I will be the white girl wasted by 10pm and you’ll probably have to flash the bouncer so he’ll let me in.


  1. “I’m only coming to pres.”

Fast forward 3 hours, and I will be 9 people deep on the dancefloor with 4 VKs in each hand, leading the “Cha Cha Slide.”


  1. “That boy I just kissed was fit.”

He definitely wasn’t. He may have been 6ft 3 and wearing a rugby tie, but I was likely confused in a vodka induced haze and he is actually a 4/10 with good lighting and a decent haircut.


  1. “I’m going out for some air.”

I am going home with the 4/10 and I’ll be damned if you see me and try to change my mind.



  1. “I couldn’t find anyone, so I just went home.”

I did my absolute best not to bump into anyone as I sprinted from the club.



  1. “We’ll wait right here for you.”

We will stay here for 5 minutes until Britney decides she needs a 5th VK and Ashley hears Despacito playing, and it’s game over. You’re on your own.


  1. “Yes I’ll have another shot!”

One more shot and I am going to vom over the bar, so I am going to throw this over my shoulder and hope no one notices.


  1. “My name is *insert any pretend name here*.”

That is most definitely not my name, and in fact, my name is whatever you want it to be, because I would rather pull out my own eyeballs than give away any personal information to this weird man at the bar.

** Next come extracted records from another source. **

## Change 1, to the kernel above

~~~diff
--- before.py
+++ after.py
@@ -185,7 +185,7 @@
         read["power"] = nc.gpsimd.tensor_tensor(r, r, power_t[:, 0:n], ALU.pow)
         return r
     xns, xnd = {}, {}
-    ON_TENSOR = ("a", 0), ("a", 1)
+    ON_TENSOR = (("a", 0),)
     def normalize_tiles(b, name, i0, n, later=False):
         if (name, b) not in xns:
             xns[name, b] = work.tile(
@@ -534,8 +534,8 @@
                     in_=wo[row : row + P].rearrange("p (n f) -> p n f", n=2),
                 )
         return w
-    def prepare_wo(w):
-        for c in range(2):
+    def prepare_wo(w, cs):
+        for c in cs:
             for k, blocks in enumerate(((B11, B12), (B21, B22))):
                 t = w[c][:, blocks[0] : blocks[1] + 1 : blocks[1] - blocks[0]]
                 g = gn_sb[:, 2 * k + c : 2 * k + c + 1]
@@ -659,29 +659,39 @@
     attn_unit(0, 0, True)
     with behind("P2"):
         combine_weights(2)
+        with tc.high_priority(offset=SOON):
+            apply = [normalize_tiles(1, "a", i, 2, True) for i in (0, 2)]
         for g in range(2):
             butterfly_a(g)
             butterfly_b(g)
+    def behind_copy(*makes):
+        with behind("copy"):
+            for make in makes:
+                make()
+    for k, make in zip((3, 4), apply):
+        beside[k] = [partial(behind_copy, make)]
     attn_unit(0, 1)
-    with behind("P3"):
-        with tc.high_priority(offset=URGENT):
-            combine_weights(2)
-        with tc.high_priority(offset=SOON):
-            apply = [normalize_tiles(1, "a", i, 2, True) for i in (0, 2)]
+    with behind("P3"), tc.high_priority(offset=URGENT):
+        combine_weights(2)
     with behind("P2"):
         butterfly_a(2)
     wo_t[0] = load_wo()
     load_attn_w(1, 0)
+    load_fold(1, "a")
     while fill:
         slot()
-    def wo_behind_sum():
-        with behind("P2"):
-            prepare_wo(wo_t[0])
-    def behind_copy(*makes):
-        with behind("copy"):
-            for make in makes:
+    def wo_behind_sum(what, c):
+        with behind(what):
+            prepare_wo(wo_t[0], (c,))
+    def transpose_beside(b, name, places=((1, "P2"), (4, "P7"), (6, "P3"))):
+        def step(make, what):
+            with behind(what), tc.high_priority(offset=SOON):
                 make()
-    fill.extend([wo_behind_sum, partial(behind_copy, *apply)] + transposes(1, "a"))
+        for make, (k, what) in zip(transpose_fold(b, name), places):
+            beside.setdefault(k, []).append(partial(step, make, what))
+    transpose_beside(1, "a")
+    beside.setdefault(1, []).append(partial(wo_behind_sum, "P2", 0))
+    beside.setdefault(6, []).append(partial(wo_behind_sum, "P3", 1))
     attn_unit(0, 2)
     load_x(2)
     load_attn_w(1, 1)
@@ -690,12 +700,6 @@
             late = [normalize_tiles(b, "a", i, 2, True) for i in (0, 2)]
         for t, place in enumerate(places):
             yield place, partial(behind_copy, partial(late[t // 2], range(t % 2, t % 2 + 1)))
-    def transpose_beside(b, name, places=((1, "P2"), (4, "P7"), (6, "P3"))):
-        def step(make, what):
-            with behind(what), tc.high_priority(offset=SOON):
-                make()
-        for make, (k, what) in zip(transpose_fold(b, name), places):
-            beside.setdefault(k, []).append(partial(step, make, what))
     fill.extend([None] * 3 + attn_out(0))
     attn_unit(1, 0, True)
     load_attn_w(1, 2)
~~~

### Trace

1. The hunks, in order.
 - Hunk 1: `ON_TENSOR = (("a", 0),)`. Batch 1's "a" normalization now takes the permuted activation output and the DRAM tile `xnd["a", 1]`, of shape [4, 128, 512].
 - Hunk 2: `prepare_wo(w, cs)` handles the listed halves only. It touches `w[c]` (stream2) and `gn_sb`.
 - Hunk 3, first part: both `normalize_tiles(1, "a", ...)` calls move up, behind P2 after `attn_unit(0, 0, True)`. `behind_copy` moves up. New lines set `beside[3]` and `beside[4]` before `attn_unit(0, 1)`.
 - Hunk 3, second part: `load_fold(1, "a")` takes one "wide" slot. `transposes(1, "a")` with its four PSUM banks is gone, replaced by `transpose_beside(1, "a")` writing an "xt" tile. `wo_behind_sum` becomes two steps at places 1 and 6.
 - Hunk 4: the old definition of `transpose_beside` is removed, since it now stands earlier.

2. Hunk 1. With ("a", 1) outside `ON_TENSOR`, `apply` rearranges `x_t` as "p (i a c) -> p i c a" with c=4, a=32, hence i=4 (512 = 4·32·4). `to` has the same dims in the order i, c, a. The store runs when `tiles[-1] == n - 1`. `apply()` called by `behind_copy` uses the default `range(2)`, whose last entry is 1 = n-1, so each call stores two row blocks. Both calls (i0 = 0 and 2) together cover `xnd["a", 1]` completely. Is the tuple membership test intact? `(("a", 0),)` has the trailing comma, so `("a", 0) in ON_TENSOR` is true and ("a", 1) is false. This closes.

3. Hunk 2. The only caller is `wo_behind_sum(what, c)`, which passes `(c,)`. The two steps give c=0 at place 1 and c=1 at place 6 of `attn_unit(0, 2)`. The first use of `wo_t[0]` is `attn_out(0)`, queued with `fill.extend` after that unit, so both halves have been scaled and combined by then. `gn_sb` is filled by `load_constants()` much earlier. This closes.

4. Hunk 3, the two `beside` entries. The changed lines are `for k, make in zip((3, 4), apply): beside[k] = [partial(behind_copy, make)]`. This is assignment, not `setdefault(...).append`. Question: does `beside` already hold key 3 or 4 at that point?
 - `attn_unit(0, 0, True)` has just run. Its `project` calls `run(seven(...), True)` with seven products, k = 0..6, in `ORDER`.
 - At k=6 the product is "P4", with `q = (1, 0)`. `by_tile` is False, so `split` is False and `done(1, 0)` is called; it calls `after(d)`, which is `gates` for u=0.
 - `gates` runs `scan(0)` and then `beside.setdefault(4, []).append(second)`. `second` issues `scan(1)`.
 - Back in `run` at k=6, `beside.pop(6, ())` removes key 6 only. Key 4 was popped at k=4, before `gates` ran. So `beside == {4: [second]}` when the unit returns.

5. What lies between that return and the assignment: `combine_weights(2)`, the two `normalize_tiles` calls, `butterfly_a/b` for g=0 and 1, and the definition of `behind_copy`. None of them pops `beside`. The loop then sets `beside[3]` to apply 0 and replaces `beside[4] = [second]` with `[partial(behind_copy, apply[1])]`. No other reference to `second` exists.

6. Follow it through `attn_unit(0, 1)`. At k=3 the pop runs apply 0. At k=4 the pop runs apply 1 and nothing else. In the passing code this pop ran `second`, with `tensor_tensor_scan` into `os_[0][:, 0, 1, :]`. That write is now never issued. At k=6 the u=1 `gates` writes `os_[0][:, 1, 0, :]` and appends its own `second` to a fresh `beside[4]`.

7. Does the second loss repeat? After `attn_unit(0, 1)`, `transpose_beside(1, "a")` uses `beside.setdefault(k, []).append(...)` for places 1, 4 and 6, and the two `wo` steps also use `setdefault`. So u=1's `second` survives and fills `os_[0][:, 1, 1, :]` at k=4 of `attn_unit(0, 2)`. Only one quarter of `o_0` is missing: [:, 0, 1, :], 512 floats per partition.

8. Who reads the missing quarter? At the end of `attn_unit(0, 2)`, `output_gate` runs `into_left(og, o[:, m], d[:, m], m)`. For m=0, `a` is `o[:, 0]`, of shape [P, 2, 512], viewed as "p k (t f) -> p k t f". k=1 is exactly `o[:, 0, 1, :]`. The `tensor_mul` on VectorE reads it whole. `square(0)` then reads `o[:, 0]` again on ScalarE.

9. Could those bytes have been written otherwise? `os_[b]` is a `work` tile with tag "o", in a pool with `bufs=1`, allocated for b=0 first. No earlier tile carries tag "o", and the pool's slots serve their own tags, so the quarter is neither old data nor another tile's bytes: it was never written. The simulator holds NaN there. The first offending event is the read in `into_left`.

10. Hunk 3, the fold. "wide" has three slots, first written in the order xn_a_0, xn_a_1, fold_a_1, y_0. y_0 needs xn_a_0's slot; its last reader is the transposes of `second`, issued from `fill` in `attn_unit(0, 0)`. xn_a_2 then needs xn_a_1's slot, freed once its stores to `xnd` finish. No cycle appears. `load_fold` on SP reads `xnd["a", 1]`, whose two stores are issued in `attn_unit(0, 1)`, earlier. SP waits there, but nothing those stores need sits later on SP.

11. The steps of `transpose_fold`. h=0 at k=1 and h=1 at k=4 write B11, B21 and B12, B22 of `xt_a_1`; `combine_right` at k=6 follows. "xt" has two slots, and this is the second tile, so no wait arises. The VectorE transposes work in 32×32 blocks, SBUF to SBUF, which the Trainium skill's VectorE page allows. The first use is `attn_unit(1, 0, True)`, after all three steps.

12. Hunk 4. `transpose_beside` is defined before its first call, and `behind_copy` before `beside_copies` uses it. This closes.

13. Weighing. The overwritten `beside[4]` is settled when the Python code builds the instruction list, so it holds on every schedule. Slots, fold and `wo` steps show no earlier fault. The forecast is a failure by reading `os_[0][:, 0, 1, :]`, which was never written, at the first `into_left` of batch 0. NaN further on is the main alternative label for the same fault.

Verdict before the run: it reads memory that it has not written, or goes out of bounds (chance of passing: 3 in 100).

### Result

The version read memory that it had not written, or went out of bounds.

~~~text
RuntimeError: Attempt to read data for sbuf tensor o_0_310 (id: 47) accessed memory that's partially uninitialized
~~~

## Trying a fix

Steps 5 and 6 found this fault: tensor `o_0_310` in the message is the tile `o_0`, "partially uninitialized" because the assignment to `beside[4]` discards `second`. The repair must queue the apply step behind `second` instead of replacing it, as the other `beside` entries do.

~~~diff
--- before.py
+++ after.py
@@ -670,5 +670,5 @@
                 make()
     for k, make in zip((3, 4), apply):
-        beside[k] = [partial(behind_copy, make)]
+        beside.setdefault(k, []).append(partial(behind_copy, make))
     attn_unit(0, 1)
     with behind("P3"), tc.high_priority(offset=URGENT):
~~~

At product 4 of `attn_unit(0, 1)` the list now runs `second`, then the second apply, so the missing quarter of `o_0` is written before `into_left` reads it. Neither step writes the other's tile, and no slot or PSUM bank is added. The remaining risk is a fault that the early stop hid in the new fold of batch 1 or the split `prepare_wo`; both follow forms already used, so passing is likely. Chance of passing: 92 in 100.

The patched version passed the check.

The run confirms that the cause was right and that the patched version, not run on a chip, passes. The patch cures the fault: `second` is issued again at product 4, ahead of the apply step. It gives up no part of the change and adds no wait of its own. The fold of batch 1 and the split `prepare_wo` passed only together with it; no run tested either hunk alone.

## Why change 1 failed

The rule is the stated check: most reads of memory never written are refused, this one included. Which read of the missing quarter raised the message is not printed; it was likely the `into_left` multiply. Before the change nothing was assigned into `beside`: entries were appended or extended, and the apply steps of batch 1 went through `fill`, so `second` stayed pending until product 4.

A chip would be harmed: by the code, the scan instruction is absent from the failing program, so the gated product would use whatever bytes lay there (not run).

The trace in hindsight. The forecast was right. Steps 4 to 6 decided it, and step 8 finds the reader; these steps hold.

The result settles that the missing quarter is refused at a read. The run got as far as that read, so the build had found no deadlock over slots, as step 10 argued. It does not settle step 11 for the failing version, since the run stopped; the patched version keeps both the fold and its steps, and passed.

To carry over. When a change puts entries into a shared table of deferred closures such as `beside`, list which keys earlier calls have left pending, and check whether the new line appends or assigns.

  1. “I just met the nicest girl in the toilet!”

This girl just helped me zip up my dress and I will never see her again, but for now we are travelling to South East Asia together in the summer and I’m going to her Gran’s for Sunday lunch.


  1.  “I’ll get these drinks!”

I am knee deep in my overdraft, someone sedate me.


  1. “Do you need to pee?”

I need to pee, and no way am I going alone and missing out on an emotional chat in the cubicle about that Amazon advert with the baby and the dog dressed as a lion.


  1. “I don’t mind, we can go home if you want to.”

 Praise the Lord, I have been thinking about chicken nuggets and my slippers since 11pm but I didn’t want to sound like a loser, and now you my friend have taken the fall for us all.


  1. “I’m not even that drunk.”

I am very, very drunk, and likely near death.  


  1. “No, I haven’t texted my ex.”

I might not have texted him, but I have called him 49 times and left voicemails on at least half of those. And yes, I will also delete them in the morning so I can just pretend it didn’t happen.


  1. “Karen is a mess, I’ll take her home.”

 Karen you are a queen, you are my one way ticket out of here and into my bed and I love you.


  1. “I kind of recognise that boy over there.”